By Andrew Warshaw
September 12 – More than 60 European lawmakers have demanded that five clubs based in the Israeli-occupied West Bank be thrown out of the Israeli domestic league by FIFA or moved inside Israel’s internationally accepted borders.
The MEPs claim the clubs involved – from the West Bank Israeli settlements of Maale Adumim, Ariel, Kiryat Arba, Givat Zeev and Bikat Hayarden (Jordan Valley) – are in breach of FIFA rules by playing in the Israeli league when the area falls under the Palestinian Football Association.
Both Israel and Palestine have their own national federations and FIFA regulations state that clubs from one member association cannot play on the territory of another member’s association without the latter’s consent. The MEPs cited UEFA’s 2014 decision to ban Crimean clubs from taking part in Russian competitions as a precedent for barring the Israeli settlement teams.
An open letter to FIFA President Gianni Infantino signed by 66 members of the European Parliament urges FIFA to “rule that settlement clubs either fully relocate within Israel’s internationally-recognised borders or are excluded from the Israeli Football Association”.
“We want to see football thrive in both Israel and Palestine. To that end, FIFA must not let football be an instrument of territorial expansion,” the letter continues urging that a decision be taken at the first full meeting of the new FIFA Council next month.
Hugh Lovatt, the Israel/Palestine project coordinator for the European Council on Foreign Relations, says the initiative “sends a strong message that FIFA will not be complicit in illegal Israeli settlement activities nor allow Israel to use football as a political tool for entrenching its hold over Palestinian territory”.
The appeal to FIFA was led by Alyn Smith of the Scottish National Party, a member of the European Parliament’s Foreign Affairs Committee, who while calling on FIFA to “respect its own rules”, stressed there was no request to ban Israel.

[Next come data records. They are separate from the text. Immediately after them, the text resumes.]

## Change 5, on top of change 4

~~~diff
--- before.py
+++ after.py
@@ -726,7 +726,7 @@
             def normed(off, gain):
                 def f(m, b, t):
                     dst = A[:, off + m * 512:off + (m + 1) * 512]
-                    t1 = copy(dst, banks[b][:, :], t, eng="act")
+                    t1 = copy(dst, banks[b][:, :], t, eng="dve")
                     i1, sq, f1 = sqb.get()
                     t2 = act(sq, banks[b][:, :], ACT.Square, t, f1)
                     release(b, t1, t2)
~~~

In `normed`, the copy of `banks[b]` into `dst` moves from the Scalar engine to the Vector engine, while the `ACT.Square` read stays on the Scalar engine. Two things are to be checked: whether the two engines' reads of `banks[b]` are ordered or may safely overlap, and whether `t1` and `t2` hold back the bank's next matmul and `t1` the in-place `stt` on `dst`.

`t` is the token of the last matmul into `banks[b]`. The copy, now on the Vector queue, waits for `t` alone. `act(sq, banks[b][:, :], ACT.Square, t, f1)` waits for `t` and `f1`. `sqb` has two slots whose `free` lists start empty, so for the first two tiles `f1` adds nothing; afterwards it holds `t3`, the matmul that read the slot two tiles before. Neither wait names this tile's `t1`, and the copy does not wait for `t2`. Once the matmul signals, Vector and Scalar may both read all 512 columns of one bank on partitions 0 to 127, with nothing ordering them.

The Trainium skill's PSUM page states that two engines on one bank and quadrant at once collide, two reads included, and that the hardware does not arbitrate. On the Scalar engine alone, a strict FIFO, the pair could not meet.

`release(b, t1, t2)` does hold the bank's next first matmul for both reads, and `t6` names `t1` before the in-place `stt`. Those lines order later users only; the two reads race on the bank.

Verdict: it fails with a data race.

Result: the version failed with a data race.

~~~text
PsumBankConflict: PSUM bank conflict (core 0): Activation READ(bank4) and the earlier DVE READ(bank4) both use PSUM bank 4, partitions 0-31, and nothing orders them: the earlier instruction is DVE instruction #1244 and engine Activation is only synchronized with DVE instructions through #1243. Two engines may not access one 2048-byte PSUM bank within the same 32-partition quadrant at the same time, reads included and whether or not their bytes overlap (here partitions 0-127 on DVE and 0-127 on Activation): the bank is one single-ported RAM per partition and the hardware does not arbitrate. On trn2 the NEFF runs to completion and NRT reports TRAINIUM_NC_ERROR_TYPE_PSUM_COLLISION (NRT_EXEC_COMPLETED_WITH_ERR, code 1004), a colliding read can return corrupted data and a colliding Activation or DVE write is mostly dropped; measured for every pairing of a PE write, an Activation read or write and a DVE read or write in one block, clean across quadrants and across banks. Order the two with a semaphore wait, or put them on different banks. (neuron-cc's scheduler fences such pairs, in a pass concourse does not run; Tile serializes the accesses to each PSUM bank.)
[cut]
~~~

“I am not asking FIFA to suspend Israel, we just want it to apply the rules,” he said. “Both Israelis and Palestinians have the right to play football… Allowing Israel to use football as an instrument of territorial expansion in the West Bank politicises football.”
The letter seems likely to be submitted to the monitoring body set up by FIFA to try to resolve ongoing disputes between Israeli and Palestinian officials over freedom of movement.
The committee, led by South African businessman and former political prisoner Tokyo Sexwale, was established following a heated exchange at the FIFA Congress in May 2015, when the PFA at the last minute reluctantly dropped its proposal for a ban of Israel. The PFA has long complained that its officials and players are being hampered from moving between the Israeli-occupied West Bank and the Gaza Strip. The Israeli Football Association counters that it has no control over such matters, which fall under the jurisdiction of Israel’s security authorities.